For the stability of the system when dealing with double bonds sharing an atom at a valency angle, the following equations of energy penalty are developed for such systems.

$$E_{\text{pen}} = \mu_{13} \cdot f_{4}(\Delta_{j}) \cdot \text{exp}\left [ -\mu _{14} \cdot (\text{BO}_{ij} -2)^{2}\right ] \cdot \text{exp}\left [ -\mu_{14} \cdot (\text{BO}_{jk} -2)^{2} \right ]$$ $$f_{4}(\Delta_{j}) = \frac{2+\text{exp}(-\mu_{15} \cdot \Delta_{j})}{1 + \text{exp}(-\mu_{15} \cdot \Delta_{j}) + \text{exp}(\mu_{16} \cdot \Delta_{j})}$$

where $f_{4}(\Delta_{j})$ copes with over/undercoordination in central atom $j$ on the penalty energy, and $\mu_{13}$, $\mu_{14}$, $\mu_{15}$, $\mu_{16}$ are the parameters of penalty energy, which are 36.0, 7.98, 0.40, and 4.00 respectively.

To ensure the dependence of the energy of torsion angle $\omega_{ijkl}$ works accurately for bond orders close to 0 and bond orders larger than 1, the following equations were developed.
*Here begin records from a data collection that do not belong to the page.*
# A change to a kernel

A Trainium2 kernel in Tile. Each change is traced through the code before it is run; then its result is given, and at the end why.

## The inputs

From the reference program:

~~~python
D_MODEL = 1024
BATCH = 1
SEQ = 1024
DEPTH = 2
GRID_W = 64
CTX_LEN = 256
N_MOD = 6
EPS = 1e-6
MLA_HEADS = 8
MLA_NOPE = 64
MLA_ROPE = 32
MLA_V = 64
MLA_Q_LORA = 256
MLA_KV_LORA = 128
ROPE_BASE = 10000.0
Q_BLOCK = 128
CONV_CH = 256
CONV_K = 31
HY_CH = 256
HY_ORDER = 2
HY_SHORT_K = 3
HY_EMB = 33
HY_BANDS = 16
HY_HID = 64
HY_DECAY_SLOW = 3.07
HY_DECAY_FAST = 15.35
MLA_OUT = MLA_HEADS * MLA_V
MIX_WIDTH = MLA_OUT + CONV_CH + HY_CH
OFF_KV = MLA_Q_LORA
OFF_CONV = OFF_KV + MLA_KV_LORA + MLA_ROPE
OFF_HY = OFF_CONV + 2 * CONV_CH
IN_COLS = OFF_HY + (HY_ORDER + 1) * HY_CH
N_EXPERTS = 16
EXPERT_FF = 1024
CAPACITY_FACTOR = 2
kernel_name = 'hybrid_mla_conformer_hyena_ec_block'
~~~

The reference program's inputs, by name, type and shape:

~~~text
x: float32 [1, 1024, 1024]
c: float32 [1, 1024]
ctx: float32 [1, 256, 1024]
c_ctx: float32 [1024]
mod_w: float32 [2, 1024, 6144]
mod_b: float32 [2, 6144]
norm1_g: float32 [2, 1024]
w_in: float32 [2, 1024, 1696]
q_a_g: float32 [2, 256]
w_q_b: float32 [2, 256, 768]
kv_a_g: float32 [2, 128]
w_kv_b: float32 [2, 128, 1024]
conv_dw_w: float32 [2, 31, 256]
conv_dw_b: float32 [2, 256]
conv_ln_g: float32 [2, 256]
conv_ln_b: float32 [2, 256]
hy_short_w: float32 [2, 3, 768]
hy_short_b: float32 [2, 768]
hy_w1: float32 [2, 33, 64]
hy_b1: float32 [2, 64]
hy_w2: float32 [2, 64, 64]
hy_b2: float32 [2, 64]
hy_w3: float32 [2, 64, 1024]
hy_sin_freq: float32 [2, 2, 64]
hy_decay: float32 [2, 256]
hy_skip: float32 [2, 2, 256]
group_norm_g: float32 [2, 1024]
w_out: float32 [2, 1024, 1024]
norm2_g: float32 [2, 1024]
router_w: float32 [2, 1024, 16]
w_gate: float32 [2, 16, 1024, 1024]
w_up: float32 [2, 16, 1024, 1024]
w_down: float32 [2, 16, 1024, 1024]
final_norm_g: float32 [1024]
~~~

$$E_{\text{tors}} = f_{5}(\text{BO}_{ij}, \text{BO}_{jk}, \text{BO}_{kl}) \cdot \sin{\Theta_{ijk}} \cdot \sin{\Theta_{jkl}} \cdot$$ $$\left [ \frac{1}{2} V_{2} \cdot \text{exp}\left \{ p_{l} (\text{BO}_{jk} - 3 + f_{6}(\Delta_{j}, \Delta_{k}) )^{2} \right \} \cdot (1 - \cos{2\omega _{ijkl}}) + \frac{1}{2} V_{3} \cdot (1 + \cos{3\omega _{ijkl}}) \right ]$$ $$f_{5}(\text{BO}_{ij}, \text{BO}_{jk}, \text{BO}_{kl}) = \left [ 1 - \text{exp}(-\mu_{17} \cdot \text{BO}_{ij} ) \right ] \cdot$$ $$\left [ 1 - \text{exp}(-\mu _{17} \cdot \text{BO}_{jk} ) \right ] \cdot \left [ 1 - \text{exp}(-\mu _{17} \cdot \text{BO}_{kl} ) \right ]$$ $$f_{6}(\Delta_{j}, \Delta_{k}) = \frac{2 + \text{exp}\left [ -\mu_{18} \cdot (\Delta_{j} + \Delta_{k}) \right ] }{1 + \text{exp}\left [ -\mu _{18} \cdot (\Delta_{j} + \Delta_{k}) \right ] + \text{exp} \left [ \mu_{19} \cdot (\Delta_{j} + \Delta_{k}) \right ] }$$

where $V_{2}$ and $V_{3}$ are two sets of terms that are based on the bond order of the central bond $\text{BO}_{jk}$, the value of $\sin{\Theta_{ijk}} \cdot \sin{\Theta_{jkl}}$ guarantees that the torsion energy contribution will vanish when either $\Theta_{ijk}$ or $\Theta_{jkl}$ reaches $\pi$, the $f_{5}(\text{BO}_{ij}, \text{BO}_{jk}, \text{BO}_{kl})$ allows the gradual disappearance of the torsion energy contribution when one of the torsion angle bonds is dissociated, the $f_{6}(\Delta_{j}, \Delta_{k})$ prohibits the occurrence of excessive torsion energy contributions when atom $j$ and $k$ are overcoordinated, and $\mu_{17}, \mu_{18}, \mu_{19}$ are parameters of torsion energy, which are 3.17, 10.00, and 0.90 respectively.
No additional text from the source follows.